(Data records)
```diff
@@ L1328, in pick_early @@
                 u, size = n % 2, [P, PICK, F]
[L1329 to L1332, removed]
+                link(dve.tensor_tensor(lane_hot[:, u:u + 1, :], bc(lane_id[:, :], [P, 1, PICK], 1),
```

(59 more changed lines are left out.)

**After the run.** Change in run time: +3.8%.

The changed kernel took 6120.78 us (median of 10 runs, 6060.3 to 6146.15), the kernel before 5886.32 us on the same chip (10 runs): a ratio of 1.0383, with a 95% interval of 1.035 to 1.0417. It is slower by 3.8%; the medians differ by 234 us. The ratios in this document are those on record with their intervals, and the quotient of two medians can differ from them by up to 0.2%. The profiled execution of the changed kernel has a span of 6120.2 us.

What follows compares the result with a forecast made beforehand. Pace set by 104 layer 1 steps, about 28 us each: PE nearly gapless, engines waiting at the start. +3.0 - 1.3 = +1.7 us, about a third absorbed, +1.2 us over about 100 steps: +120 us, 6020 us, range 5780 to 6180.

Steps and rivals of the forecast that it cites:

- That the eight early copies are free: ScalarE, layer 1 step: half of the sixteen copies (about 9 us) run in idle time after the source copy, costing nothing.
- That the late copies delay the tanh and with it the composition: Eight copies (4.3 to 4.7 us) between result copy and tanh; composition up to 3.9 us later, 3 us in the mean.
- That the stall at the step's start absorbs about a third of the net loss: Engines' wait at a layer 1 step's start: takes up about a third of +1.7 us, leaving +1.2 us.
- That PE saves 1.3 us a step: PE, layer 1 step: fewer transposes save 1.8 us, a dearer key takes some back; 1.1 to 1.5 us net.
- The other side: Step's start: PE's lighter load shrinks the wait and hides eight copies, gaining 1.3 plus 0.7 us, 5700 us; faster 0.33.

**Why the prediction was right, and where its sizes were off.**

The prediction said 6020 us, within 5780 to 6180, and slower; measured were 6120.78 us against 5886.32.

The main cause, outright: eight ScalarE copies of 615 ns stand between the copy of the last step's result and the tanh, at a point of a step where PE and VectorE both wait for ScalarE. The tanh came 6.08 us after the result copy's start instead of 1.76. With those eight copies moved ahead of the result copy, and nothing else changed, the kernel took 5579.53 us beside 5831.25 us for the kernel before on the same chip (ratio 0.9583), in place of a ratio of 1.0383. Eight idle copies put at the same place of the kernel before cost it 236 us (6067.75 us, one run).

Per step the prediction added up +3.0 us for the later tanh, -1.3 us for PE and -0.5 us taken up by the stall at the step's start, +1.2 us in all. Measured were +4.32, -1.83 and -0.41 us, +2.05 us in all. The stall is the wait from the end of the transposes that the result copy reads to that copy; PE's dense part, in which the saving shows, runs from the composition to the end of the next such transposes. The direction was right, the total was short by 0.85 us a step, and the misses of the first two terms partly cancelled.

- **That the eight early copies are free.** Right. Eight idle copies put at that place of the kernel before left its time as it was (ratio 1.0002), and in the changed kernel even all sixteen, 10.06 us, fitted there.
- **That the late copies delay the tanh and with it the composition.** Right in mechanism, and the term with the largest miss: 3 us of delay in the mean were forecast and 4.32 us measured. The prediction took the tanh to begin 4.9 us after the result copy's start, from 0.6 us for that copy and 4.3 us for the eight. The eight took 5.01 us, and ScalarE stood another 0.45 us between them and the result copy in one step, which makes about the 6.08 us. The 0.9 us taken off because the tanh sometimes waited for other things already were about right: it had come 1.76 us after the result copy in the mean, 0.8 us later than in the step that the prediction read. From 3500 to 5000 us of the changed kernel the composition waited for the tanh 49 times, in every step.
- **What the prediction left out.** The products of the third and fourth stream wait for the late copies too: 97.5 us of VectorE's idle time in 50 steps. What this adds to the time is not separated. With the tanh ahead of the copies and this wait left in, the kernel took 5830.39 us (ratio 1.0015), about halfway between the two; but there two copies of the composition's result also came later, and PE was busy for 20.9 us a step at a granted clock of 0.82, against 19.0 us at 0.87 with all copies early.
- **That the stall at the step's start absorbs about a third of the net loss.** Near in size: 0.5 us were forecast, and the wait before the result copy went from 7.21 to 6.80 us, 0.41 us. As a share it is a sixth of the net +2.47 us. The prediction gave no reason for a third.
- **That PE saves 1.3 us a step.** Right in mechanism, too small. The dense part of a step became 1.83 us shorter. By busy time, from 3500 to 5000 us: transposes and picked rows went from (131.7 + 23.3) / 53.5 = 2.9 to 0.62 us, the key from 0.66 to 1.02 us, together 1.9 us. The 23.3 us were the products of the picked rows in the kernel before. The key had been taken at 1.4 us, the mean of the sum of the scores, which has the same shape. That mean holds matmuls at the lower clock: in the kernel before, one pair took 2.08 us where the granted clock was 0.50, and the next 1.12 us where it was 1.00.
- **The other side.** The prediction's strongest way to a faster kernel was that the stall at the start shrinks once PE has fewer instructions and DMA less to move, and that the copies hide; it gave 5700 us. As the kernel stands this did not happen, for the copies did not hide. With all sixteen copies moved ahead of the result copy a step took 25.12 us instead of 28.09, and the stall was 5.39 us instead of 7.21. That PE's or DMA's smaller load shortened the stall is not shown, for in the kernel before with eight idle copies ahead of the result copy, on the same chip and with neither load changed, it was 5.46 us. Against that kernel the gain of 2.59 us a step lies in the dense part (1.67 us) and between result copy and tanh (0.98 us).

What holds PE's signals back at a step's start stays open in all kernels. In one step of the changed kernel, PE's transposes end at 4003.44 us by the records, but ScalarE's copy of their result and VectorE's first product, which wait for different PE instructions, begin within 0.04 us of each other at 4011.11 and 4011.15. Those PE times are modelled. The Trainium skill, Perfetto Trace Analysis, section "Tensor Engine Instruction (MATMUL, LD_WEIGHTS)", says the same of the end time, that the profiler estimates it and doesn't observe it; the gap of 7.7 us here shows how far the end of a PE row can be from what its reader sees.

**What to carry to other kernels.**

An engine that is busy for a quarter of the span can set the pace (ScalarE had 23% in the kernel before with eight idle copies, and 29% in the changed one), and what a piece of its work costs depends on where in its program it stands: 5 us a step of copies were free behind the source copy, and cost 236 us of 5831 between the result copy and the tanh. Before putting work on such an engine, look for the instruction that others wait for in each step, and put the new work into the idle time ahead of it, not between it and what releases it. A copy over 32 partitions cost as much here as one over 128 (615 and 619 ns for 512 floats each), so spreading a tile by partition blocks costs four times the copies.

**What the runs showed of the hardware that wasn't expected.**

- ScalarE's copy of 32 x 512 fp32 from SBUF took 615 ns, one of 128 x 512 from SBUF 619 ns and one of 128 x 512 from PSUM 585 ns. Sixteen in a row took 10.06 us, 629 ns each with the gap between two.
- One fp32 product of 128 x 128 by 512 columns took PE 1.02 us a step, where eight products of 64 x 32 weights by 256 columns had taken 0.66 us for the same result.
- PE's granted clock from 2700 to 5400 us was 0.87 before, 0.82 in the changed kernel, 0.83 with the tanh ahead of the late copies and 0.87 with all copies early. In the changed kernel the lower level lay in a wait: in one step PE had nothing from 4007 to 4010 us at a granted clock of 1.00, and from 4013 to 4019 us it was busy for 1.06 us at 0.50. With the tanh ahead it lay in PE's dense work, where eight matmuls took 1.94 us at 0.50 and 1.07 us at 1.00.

YOUR TASK » When you transcribe the records above, keep every line exactly the same.

FINISHED TASK »
```diff
@@ L1328, in pick_early @@
                 u, size = n % 2, [P, PICK, F]
[L1329 to L1332, removed]
+                link(dve.tensor_tensor(lane_hot[:, u:u + 1, :], bc(lane_id[:, :], [P, 1, PICK], 1),
```

(59 more changed lines are left out.)

**After the run.** Change in run time: +3.8%.

The changed kernel took 6120.78 us (median of 10 runs, 6060.3 to 6146.15), the kernel before 5886.32 us on the same chip (10 runs): a ratio of 1.0383, with a 95% interval of 1.035 to 1.0417. It is slower by 3.8%; the medians differ by 234 us. The ratios in this document are those on record with their intervals, and the quotient of two medians can differ from them by up to 0.2%. The profiled execution of the changed kernel has a span of 6120.2 us.

What follows compares the result with a forecast made beforehand. Pace set by 104 layer 1 steps, about 28 us each: PE nearly gapless, engines waiting at the start. +3.0 - 1.3 = +1.7 us, about a third absorbed, +1.2 us over about 100 steps: +120 us, 6020 us, range 5780 to 6180.

Steps and rivals of the forecast that it cites:

- That the eight early copies are free: ScalarE, layer 1 step: half of the sixteen copies (about 9 us) run in idle time after the source copy, costing nothing.
- That the late copies delay the tanh and with it the composition: Eight copies (4.3 to 4.7 us) between result copy and tanh; composition up to 3.9 us later, 3 us in the mean.
- That the stall at the step's start absorbs about a third of the net loss: Engines' wait at a layer 1 step's start: takes up about a third of +1.7 us, leaving +1.2 us.
- That PE saves 1.3 us a step: PE, layer 1 step: fewer transposes save 1.8 us, a dearer key takes some back; 1.1 to 1.5 us net.
- The other side: Step's start: PE's lighter load shrinks the wait and hides eight copies, gaining 1.3 plus 0.7 us, 5700 us; faster 0.33.

**Why the prediction was right, and where its sizes were off.**

The prediction said 6020 us, within 5780 to 6180, and slower; measured were 6120.78 us against 5886.32.

The main cause, outright: eight ScalarE copies of 615 ns stand between the copy of the last step's result and the tanh, at a point of a step where PE and VectorE both wait for ScalarE. The tanh came 6.08 us after the result copy's start instead of 1.76. With those eight copies moved ahead of the result copy, and nothing else changed, the kernel took 5579.53 us beside 5831.25 us for the kernel before on the same chip (ratio 0.9583), in place of a ratio of 1.0383. Eight idle copies put at the same place of the kernel before cost it 236 us (6067.75 us, one run).

Per step the prediction added up +3.0 us for the later tanh, -1.3 us for PE and -0.5 us taken up by the stall at the step's start, +1.2 us in all. Measured were +4.32, -1.83 and -0.41 us, +2.05 us in all. The stall is the wait from the end of the transposes that the result copy reads to that copy; PE's dense part, in which the saving shows, runs from the composition to the end of the next such transposes. The direction was right, the total was short by 0.85 us a step, and the misses of the first two terms partly cancelled.

- **That the eight early copies are free.** Right. Eight idle copies put at that place of the kernel before left its time as it was (ratio 1.0002), and in the changed kernel even all sixteen, 10.06 us, fitted there.
- **That the late copies delay the tanh and with it the composition.** Right in mechanism, and the term with the largest miss: 3 us of delay in the mean were forecast and 4.32 us measured. The prediction took the tanh to begin 4.9 us after the result copy's start, from 0.6 us for that copy and 4.3 us for the eight. The eight took 5.01 us, and ScalarE stood another 0.45 us between them and the result copy in one step, which makes about the 6.08 us. The 0.9 us taken off because the tanh sometimes waited for other things already were about right: it had come 1.76 us after the result copy in the mean, 0.8 us later than in the step that the prediction read. From 3500 to 5000 us of the changed kernel the composition waited for the tanh 49 times, in every step.
- **What the prediction left out.** The products of the third and fourth stream wait for the late copies too: 97.5 us of VectorE's idle time in 50 steps. What this adds to the time is not separated. With the tanh ahead of the copies and this wait left in, the kernel took 5830.39 us (ratio 1.0015), about halfway between the two; but there two copies of the composition's result also came later, and PE was busy for 20.9 us a step at a granted clock of 0.82, against 19.0 us at 0.87 with all copies early.
- **That the stall at the step's start absorbs about a third of the net loss.** Near in size: 0.5 us were forecast, and the wait before the result copy went from 7.21 to 6.80 us, 0.41 us. As a share it is a sixth of the net +2.47 us. The prediction gave no reason for a third.
- **That PE saves 1.3 us a step.** Right in mechanism, too small. The dense part of a step became 1.83 us shorter. By busy time, from 3500 to 5000 us: transposes and picked rows went from (131.7 + 23.3) / 53.5 = 2.9 to 0.62 us, the key from 0.66 to 1.02 us, together 1.9 us. The 23.3 us were the products of the picked rows in the kernel before. The key had been taken at 1.4 us, the mean of the sum of the scores, which has the same shape. That mean holds matmuls at the lower clock: in the kernel before, one pair took 2.08 us where the granted clock was 0.50, and the next 1.12 us where it was 1.00.
- **The other side.** The prediction's strongest way to a faster kernel was that the stall at the start shrinks once PE has fewer instructions and DMA less to move, and that the copies hide; it gave 5700 us. As the kernel stands this did not happen, for the copies did not hide. With all sixteen copies moved ahead of the result copy a step took 25.12 us instead of 28.09, and the stall was 5.39 us instead of 7.21. That PE's or DMA's smaller load shortened the stall is not shown, for in the kernel before with eight idle copies ahead of the result copy, on the same chip and with neither load changed, it was 5.46 us. Against that kernel the gain of 2.59 us a step lies in the dense part (1.67 us) and between result copy and tanh (0.98 us).

What holds PE's signals back at a step's start stays open in all kernels. In one step of the changed kernel, PE's transposes end at 4003.44 us by the records, but ScalarE's copy of their result and VectorE's first product, which wait for different PE instructions, begin within 0.04 us of each other at 4011.11 and 4011.15. Those PE times are modelled. The Trainium skill, Perfetto Trace Analysis, section "Tensor Engine Instruction (MATMUL, LD_WEIGHTS)", says the same of the end time, that the profiler estimates it and doesn't observe it; the gap of 7.7 us here shows how far the end of a PE row can be from what its reader sees.

**What to carry to other kernels.**

An engine that is busy for a quarter of the span can set the pace (ScalarE had 23% in the kernel before with eight idle copies, and 29% in the changed one), and what a piece of its work costs depends on where in its program it stands: 5 us a step of copies were free behind the source copy, and cost 236 us of 5831 between the result copy and the tanh. Before putting work on such an engine, look for the instruction that others wait for in each step, and put the new work into the idle time ahead of it, not between it and what releases it. A copy over 32 partitions cost as much here as one over 128 (615 and 619 ns for 512 floats each), so spreading a tile by partition blocks costs four times the copies.

**What the runs showed of the hardware that wasn't expected.**

- ScalarE's copy of 32 x 512 fp32 from SBUF took 615 ns, one of 128 x 512 from SBUF 619 ns and one of 128 x 512 from PSUM 585 ns. Sixteen in a row took 10.06 us, 629 ns each with the gap between two.
- One fp32 product of 128 x 128 by 512 columns took PE 1.02 us a step, where eight products of 64 x 32 weights by 256 columns had taken 0.66 us for the same result.
- PE's granted clock from 2700 to 5400 us was 0.87 before, 0.82 in the changed kernel, 0.83 with the tanh ahead of the late copies and 0.87 with all copies early. In the changed kernel the lower level lay in a wait: in one step PE had nothing from 4007 to 4010 us at a granted clock of 1.00, and from 4013 to 4019 us it was busy for 1.06 us at 0.50. With the tanh ahead it lay in PE's dense work, where eight matmuls took 1.94 us at 0.50 and 1.07 us at 1.00.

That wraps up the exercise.